И плач невыразимо — за стеной,

и ночь пустую коротать одной.

«Одинокое молчанье наше…»

Одинокое молчанье наше

Обоюдного касанья тоньше.

«И по залам пророческих слов потемнелых…»

И по залам пророческих слов потемнелых

Колокольчиком череп бежит очумелый.

«Зимгриви»

Леониду Аронзону

Здесь кроме тишины кого-то нет;

Кого-то нет, осталось удивленье;

Струится дождь, как тихий, тонкий свет,

Намокший лист — зеленое затменье,

Намокший лист — намек освобожденья,

Разрыв, теперь мы людям не чета,

Теперь мы чуть — от ветра отклоненье,

Хоть ветра нет, есть чистота листа.

Здесь кроме тишины поэта нет;

Намокших листьев удивленье,

Струится дождь так тихо, словно свет,

Как таинство его освобожденья.

Он понял: здесь не нужен парабеллум;

Ни мрака на душе, ни даже легкой грусти,

А счастье здесь не стоит даже птичьего хвоста —

В такт тишине растаять —

Мокнет красота,

И капли тяжелы, как свежесть жутко-белая,

И капли тяжелы, как свежесть —

Шутка белая, не помню:

Осень ли, весна с дождя слетела;

Запомним путь слетевшего листа.

«В мире нет сильней мучений…»

В мире нет сильней мучений,

Чем искать им выражений.

В мире нет страшней страданий,

Чем слова для них найти.

Мои хрупкие пути

Затерялись где-то.

Почему моя тоска

Уже кем-то названа!?

Почему моя душа

В чьих то строчках, как в тенетах?

Я не знал в себе поэта.

Если б знали мы пути,

Было б некуда идти.

«Ветер стих, растворилось окно…»

Ветер стих, растворилось окно,

Кромка ночи в излучинах гор чуть заметна;

Даже черти не скажут — как мне черно,

Ведь тоска у чертей одноцветна.

«Кто из нас терпением сильней…»

Кто из нас терпением сильней,

Глубины страдания мудрей?

Мы долгие наброски душ в реке —

Далеком сердце расстояний,

Чье русло суше — то целительно в изгнаньи,

Но в страстном поединке ожиданий

Иссохшая душа нежней.

Элегия № 0

Дни мои, что комья смеха

У играющих в снежки;

Снег, в зубах звенящих — эхо

Треснувшей в гробу доски.

Словно съежившийся скряга

С нищего сканючил грош;

Словно в слезную бумагу

С кляксой завернулась вошь.

Путь мой — словно путник в пасти

Радости чужой — поник.

Страх в ней клеит — будто часта

Счастья, ставшего в тупик.

Элегия № 2

Когда я окунулся в мрак

Всплывать соборами фантазий

Предчувствую летящий взмах —

Ладонь с гвоздем пробитой казни;

Предвижу вилы слепоты,

Страданий беспросветный хаос,

Недоразвившейся мечты —

Обрубленную одичалость.

Но в рай опять всплывать боюсь:

Пусть будет там светло, как было,

Пусть мысль безумную мою

Увековечит удавило;

Упрячет в беззеркальный мрак;

В глубинах голуби фантазий

Распяли Спаса на крылах,

А небо — замогильный Лазарь,

Ночными кронами объят

С лохмотьями летящих стонов,

В них кляксой кожи — глаз вороны,

Цветком ежа огонь в нем сжат.

Крестом окаменело солнце —

Земли пробитая ладонь…

«Ночь пришла.

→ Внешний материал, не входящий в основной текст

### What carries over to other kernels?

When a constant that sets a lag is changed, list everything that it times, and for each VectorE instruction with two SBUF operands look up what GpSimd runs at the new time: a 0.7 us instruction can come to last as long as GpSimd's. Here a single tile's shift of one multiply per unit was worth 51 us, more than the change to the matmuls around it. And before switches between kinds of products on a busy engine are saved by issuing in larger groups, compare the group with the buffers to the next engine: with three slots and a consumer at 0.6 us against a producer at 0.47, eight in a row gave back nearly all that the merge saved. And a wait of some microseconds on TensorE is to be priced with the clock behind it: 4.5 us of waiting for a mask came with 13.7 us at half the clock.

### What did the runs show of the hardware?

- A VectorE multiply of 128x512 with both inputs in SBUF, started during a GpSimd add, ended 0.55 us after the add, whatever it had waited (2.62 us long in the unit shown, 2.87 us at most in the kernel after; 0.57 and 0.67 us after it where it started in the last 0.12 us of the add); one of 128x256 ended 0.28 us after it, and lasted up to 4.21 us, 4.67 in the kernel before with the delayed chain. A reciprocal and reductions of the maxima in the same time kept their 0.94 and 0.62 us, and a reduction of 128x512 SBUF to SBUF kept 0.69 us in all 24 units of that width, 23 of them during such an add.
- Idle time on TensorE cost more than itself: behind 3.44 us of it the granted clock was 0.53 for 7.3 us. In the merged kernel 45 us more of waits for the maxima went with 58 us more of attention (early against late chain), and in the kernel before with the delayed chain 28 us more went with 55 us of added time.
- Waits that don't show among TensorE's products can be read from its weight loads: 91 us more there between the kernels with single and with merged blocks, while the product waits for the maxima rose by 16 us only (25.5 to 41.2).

Углится мгла…»

Ночь пришла. Углится мгла.

Пасть крыла меня взяла.

Тень легла на край стола —

Трель на краешке росла.

За окном — на ели —

Выросла игла.

Сюрдаль № 3

Я в ночь пойду, как тысяча свечей

Я в сон пойду с лучинами лучей.

Идет мой белый человек

На черный глаз, на черный бас;

Угас несчастный человек —

Остался черный глаз.

Из чаши выпала луна,

Как желтый бутерброд,

Сидит на нем любовь-красна,

Крысиный хвост грызет.

«Тяжко в любви одному…»

Тяжко в любви одному.

Вдвоем разве легче?

Руки невыплывших мук

В омуте сердца храню —

Солнцем не ставшие свечи.

«В темном углу под лестницей…»

В темном углу под лестницей

Чуть светится капля плесени.

Тишина.

Балка обрушится,

Если чуть прислушаться.

Загрузка...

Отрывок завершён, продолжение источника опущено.